◆ WHAT THIS TASK INVOLVES:
Up to and including the line with "- DVE: a new", copy the records below exactly from their first line.
***
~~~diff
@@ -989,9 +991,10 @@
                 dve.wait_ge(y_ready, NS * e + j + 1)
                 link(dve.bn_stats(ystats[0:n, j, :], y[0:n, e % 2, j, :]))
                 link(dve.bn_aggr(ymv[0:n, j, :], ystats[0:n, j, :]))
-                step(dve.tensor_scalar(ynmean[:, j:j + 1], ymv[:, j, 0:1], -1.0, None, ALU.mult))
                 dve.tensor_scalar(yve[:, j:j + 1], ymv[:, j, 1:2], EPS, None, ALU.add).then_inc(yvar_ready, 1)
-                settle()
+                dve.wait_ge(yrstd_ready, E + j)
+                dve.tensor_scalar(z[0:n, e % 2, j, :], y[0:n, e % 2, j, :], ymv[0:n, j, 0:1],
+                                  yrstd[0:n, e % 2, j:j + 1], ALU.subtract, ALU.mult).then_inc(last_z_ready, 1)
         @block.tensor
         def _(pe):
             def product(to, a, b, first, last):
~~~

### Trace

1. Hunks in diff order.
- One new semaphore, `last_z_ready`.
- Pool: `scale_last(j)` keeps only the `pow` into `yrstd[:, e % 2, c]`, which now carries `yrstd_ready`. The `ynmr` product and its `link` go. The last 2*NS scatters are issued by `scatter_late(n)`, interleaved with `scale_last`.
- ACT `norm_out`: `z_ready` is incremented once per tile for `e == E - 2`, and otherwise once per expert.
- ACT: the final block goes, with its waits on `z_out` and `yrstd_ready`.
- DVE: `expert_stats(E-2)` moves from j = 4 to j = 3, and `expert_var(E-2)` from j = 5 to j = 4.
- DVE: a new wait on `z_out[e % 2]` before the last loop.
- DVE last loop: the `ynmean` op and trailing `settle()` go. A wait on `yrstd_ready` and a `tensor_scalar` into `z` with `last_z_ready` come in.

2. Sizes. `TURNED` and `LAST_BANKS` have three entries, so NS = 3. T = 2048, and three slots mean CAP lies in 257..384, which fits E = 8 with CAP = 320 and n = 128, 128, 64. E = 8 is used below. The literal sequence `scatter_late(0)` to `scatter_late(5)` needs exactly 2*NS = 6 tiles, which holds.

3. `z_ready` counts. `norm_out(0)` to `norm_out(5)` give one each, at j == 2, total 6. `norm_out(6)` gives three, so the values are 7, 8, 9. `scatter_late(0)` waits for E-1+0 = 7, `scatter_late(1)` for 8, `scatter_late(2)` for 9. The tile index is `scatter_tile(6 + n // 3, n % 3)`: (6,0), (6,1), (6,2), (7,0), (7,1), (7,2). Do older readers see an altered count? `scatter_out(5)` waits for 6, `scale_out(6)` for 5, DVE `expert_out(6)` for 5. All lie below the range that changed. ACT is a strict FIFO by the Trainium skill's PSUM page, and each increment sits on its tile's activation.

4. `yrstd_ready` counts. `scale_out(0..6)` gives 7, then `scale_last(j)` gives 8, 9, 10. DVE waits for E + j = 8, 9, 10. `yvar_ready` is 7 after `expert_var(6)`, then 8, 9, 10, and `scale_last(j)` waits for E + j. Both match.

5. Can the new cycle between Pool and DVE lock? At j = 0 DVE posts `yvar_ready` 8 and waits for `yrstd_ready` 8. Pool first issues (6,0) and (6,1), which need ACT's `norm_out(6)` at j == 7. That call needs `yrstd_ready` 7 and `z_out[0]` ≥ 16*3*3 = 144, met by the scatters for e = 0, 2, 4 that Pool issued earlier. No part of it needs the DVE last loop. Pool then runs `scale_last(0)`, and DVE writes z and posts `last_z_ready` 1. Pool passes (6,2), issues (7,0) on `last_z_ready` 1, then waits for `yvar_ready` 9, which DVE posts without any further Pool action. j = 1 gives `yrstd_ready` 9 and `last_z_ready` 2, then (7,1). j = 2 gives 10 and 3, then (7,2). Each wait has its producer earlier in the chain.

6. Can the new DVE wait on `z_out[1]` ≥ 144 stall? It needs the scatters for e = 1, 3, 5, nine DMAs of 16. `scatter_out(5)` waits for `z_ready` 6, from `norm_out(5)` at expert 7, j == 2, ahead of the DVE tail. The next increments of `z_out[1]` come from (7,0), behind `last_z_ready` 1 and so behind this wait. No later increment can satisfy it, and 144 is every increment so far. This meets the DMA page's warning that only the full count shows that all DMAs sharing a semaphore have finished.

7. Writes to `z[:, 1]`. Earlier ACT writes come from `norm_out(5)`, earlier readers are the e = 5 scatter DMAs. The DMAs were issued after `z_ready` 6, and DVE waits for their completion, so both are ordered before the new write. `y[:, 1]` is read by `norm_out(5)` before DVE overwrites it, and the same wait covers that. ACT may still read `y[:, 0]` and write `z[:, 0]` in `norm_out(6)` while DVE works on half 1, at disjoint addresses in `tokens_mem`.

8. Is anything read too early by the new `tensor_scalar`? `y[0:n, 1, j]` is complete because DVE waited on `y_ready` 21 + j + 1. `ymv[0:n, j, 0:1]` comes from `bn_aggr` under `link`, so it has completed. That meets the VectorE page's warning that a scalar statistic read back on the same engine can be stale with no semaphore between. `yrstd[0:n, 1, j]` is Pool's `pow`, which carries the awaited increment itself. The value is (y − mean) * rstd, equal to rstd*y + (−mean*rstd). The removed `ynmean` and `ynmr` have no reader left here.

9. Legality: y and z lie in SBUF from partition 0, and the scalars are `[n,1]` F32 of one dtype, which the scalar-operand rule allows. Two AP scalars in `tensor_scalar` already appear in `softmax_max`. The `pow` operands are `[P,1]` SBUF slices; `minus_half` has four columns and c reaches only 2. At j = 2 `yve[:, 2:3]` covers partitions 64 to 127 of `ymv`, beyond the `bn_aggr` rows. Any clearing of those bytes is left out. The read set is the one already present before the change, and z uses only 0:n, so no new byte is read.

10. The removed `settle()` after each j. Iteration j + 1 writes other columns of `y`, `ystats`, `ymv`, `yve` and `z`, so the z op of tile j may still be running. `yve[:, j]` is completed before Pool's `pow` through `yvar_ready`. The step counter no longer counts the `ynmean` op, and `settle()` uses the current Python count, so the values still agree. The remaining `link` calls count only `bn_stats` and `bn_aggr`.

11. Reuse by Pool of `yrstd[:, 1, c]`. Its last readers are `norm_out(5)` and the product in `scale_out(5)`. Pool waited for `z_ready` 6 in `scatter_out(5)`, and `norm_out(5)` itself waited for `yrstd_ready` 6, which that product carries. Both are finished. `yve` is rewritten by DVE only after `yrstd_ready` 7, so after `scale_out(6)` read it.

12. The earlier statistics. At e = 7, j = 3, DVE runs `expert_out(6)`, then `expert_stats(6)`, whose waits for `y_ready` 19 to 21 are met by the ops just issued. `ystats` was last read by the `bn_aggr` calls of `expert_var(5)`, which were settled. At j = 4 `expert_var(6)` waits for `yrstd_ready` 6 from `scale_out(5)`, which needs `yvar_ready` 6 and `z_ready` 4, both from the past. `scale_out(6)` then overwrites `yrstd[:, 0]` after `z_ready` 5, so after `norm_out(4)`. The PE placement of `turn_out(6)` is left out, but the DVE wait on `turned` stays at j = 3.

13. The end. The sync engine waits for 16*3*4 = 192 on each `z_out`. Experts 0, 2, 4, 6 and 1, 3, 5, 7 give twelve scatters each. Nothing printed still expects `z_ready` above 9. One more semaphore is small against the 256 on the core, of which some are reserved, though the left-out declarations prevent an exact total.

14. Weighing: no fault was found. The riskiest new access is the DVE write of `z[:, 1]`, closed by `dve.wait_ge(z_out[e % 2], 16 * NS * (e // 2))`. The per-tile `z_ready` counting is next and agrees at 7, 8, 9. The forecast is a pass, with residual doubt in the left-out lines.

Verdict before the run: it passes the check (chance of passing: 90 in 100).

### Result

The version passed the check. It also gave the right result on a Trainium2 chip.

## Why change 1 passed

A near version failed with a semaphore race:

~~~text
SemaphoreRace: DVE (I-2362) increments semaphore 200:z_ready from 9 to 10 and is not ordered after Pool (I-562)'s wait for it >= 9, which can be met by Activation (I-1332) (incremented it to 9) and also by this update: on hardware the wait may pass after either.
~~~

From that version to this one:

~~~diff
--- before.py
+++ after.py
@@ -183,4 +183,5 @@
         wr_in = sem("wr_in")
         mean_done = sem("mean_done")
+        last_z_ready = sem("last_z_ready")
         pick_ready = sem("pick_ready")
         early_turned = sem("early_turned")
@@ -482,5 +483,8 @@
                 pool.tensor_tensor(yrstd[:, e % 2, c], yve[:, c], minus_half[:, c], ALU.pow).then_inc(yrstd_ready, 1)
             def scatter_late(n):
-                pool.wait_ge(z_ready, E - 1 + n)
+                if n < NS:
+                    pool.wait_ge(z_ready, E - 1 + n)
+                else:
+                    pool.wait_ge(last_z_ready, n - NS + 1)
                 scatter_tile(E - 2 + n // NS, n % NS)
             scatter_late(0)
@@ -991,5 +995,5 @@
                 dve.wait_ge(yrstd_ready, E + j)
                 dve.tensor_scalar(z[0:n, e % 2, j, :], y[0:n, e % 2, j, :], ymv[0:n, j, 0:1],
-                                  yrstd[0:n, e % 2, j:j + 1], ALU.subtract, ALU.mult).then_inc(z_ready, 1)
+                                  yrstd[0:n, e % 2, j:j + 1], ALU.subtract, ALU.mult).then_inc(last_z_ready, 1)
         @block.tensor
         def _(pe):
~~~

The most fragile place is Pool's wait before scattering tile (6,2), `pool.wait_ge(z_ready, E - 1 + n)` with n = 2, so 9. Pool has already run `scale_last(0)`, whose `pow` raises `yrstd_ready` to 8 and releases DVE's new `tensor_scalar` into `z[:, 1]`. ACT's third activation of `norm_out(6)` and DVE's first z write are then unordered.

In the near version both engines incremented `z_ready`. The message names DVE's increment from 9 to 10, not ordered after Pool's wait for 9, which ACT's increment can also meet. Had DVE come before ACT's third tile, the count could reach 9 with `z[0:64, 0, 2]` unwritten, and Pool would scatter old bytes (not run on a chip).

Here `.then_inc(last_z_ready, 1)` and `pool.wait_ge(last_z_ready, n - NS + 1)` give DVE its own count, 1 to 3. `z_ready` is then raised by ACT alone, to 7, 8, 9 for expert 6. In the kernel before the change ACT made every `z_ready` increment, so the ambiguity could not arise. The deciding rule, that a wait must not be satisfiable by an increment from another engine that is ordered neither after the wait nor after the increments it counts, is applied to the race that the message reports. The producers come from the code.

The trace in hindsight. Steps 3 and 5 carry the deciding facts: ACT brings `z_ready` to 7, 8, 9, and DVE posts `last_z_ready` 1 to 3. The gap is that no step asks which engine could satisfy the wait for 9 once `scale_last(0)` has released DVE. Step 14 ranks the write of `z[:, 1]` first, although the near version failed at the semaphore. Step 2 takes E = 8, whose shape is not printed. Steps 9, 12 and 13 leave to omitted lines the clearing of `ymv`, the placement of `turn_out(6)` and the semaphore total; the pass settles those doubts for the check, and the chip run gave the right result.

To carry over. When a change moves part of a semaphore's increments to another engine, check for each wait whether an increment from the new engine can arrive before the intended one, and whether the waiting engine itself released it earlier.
***
◆ RESPONSE TO THIS EXERCISE:
~~~diff
@@ -989,9 +991,10 @@
                 dve.wait_ge(y_ready, NS * e + j + 1)
                 link(dve.bn_stats(ystats[0:n, j, :], y[0:n, e % 2, j, :]))
                 link(dve.bn_aggr(ymv[0:n, j, :], ystats[0:n, j, :]))
-                step(dve.tensor_scalar(ynmean[:, j:j + 1], ymv[:, j, 0:1], -1.0, None, ALU.mult))
                 dve.tensor_scalar(yve[:, j:j + 1], ymv[:, j, 1:2], EPS, None, ALU.add).then_inc(yvar_ready, 1)
-                settle()
+                dve.wait_ge(yrstd_ready, E + j)
+                dve.tensor_scalar(z[0:n, e % 2, j, :], y[0:n, e % 2, j, :], ymv[0:n, j, 0:1],
+                                  yrstd[0:n, e % 2, j:j + 1], ALU.subtract, ALU.mult).then_inc(last_z_ready, 1)
         @block.tensor
         def _(pe):
             def product(to, a, b, first, last):
~~~

### Trace

1. Hunks in diff order.
- One new semaphore, `last_z_ready`.
- Pool: `scale_last(j)` keeps only the `pow` into `yrstd[:, e % 2, c]`, which now carries `yrstd_ready`. The `ynmr` product and its `link` go. The last 2*NS scatters are issued by `scatter_late(n)`, interleaved with `scale_last`.
- ACT `norm_out`: `z_ready` is incremented once per tile for `e == E - 2`, and otherwise once per expert.
- ACT: the final block goes, with its waits on `z_out` and `yrstd_ready`.
- DVE: `expert_stats(E-2)` moves from j = 4 to j = 3, and `expert_var(E-2)` from j = 5 to j = 4.
- DVE: a new wait on `z_out[e % 2]` before the last loop.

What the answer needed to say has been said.